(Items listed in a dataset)
*** Block opens ***

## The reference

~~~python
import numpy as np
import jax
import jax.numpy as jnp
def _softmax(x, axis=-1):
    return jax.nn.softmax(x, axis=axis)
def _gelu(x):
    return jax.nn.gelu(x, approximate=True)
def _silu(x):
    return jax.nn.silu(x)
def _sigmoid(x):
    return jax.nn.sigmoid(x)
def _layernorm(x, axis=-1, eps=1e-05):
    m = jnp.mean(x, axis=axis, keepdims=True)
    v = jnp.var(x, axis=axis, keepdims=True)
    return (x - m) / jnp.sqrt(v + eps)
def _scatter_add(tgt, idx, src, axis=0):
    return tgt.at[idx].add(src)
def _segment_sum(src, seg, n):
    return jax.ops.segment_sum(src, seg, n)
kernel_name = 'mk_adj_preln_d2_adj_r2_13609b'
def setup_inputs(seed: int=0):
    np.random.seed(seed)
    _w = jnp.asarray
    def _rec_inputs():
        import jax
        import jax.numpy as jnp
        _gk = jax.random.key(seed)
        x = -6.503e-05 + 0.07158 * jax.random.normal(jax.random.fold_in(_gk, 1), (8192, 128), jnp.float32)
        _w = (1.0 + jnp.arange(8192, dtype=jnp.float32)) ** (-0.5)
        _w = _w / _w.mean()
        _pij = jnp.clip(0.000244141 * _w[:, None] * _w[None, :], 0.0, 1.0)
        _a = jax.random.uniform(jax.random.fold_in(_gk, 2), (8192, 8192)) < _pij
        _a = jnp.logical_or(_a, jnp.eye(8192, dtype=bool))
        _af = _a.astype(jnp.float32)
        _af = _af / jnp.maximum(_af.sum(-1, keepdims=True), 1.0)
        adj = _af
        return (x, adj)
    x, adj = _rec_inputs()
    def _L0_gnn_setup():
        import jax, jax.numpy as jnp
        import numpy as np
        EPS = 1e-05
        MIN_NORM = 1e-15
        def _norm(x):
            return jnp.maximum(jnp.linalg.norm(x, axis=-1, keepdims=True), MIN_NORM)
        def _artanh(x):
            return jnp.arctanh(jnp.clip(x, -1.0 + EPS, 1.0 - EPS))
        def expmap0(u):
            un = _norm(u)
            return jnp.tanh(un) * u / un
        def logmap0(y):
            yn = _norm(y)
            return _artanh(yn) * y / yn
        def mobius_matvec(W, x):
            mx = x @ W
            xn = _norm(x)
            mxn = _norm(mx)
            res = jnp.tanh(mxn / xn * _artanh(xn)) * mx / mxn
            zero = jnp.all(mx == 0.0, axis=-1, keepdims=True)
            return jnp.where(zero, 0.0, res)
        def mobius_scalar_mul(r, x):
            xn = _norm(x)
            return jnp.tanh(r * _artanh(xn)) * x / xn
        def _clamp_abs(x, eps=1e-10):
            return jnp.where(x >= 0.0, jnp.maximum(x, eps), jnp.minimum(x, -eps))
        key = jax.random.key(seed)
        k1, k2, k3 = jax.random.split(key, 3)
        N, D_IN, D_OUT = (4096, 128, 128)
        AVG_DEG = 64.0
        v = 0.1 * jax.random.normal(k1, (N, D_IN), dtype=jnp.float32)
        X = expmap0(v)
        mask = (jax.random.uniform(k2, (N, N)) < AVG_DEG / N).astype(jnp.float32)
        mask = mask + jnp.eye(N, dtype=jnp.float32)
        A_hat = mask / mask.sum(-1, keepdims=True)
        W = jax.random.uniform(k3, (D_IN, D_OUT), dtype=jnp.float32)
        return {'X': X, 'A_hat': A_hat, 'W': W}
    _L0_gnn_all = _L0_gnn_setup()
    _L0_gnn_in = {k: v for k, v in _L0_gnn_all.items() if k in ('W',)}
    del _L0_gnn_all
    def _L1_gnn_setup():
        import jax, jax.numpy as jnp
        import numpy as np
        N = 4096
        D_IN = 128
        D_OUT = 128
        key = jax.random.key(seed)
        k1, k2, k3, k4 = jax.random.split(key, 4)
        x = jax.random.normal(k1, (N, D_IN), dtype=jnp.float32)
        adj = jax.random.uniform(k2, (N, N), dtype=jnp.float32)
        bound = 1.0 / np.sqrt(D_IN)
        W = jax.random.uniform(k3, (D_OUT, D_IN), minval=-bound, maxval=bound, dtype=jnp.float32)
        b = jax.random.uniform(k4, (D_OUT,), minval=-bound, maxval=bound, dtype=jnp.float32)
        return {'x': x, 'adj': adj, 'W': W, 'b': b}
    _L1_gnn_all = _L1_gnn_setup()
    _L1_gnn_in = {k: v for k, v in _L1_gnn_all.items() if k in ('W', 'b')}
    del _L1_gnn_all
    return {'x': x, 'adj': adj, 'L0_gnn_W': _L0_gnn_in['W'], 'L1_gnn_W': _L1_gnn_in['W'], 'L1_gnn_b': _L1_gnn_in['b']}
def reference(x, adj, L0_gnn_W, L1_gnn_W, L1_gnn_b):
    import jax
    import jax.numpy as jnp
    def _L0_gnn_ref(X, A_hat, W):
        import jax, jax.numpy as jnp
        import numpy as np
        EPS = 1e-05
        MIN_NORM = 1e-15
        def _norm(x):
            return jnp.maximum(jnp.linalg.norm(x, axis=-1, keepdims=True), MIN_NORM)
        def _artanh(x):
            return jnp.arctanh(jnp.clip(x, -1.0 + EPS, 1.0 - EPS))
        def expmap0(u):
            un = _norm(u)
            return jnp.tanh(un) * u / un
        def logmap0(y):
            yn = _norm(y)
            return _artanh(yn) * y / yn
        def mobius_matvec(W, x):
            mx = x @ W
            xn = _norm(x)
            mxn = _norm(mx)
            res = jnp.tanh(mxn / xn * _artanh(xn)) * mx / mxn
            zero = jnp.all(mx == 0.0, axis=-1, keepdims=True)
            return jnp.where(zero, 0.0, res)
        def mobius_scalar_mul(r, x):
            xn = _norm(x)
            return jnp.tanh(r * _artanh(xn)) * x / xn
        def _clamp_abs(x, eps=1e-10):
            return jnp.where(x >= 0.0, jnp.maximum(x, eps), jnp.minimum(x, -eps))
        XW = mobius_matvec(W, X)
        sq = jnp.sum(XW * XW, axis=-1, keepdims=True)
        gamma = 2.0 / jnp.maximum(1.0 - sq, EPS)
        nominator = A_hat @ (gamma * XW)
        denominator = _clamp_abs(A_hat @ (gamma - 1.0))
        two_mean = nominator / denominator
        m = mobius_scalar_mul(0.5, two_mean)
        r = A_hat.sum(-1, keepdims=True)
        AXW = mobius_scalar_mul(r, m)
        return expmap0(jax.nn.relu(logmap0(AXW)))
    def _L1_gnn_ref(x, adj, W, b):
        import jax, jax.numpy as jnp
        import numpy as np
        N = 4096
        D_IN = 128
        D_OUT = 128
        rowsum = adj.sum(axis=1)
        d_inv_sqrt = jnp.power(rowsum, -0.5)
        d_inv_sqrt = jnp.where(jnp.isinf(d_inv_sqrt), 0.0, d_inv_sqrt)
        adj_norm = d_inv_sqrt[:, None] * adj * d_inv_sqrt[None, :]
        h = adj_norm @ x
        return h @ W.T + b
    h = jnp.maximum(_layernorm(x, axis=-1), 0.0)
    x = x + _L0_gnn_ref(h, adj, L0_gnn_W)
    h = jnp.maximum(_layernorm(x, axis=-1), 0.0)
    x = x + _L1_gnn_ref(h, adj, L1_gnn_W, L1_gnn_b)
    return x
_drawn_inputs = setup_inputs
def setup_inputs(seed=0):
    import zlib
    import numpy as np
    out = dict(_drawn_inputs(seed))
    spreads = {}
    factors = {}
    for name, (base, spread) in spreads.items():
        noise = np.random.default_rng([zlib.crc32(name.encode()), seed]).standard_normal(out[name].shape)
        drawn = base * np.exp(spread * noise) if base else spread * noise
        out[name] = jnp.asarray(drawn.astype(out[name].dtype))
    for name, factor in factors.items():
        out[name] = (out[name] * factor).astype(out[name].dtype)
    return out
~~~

*** Block closes ***

**Aim of the task:**
Reproduce, with both ends included, the lines from the one holding "return h @ W.T + b" to the end of the records above.

**Exercise solution:**
        return h @ W.T + b
    h = jnp.maximum(_layernorm(x, axis=-1), 0.0)
    x = x + _L0_gnn_ref(h, adj, L0_gnn_W)
    h = jnp.maximum(_layernorm(x, axis=-1), 0.0)
    x = x + _L1_gnn_ref(h, adj, L1_gnn_W, L1_gnn_b)
    return x
_drawn_inputs = setup_inputs
def setup_inputs(seed=0):
    import zlib
    import numpy as np
    out = dict(_drawn_inputs(seed))
    spreads = {}
    factors = {}
    for name, (base, spread) in spreads.items():
        noise = np.random.default_rng([zlib.crc32(name.encode()), seed]).standard_normal(out[name].shape)
        drawn = base * np.exp(spread * noise) if base else spread * noise
        out[name] = jnp.asarray(drawn.astype(out[name].dtype))
    for name, factor in factors.items():
        out[name] = (out[name] * factor).astype(out[name].dtype)
    return out
~~~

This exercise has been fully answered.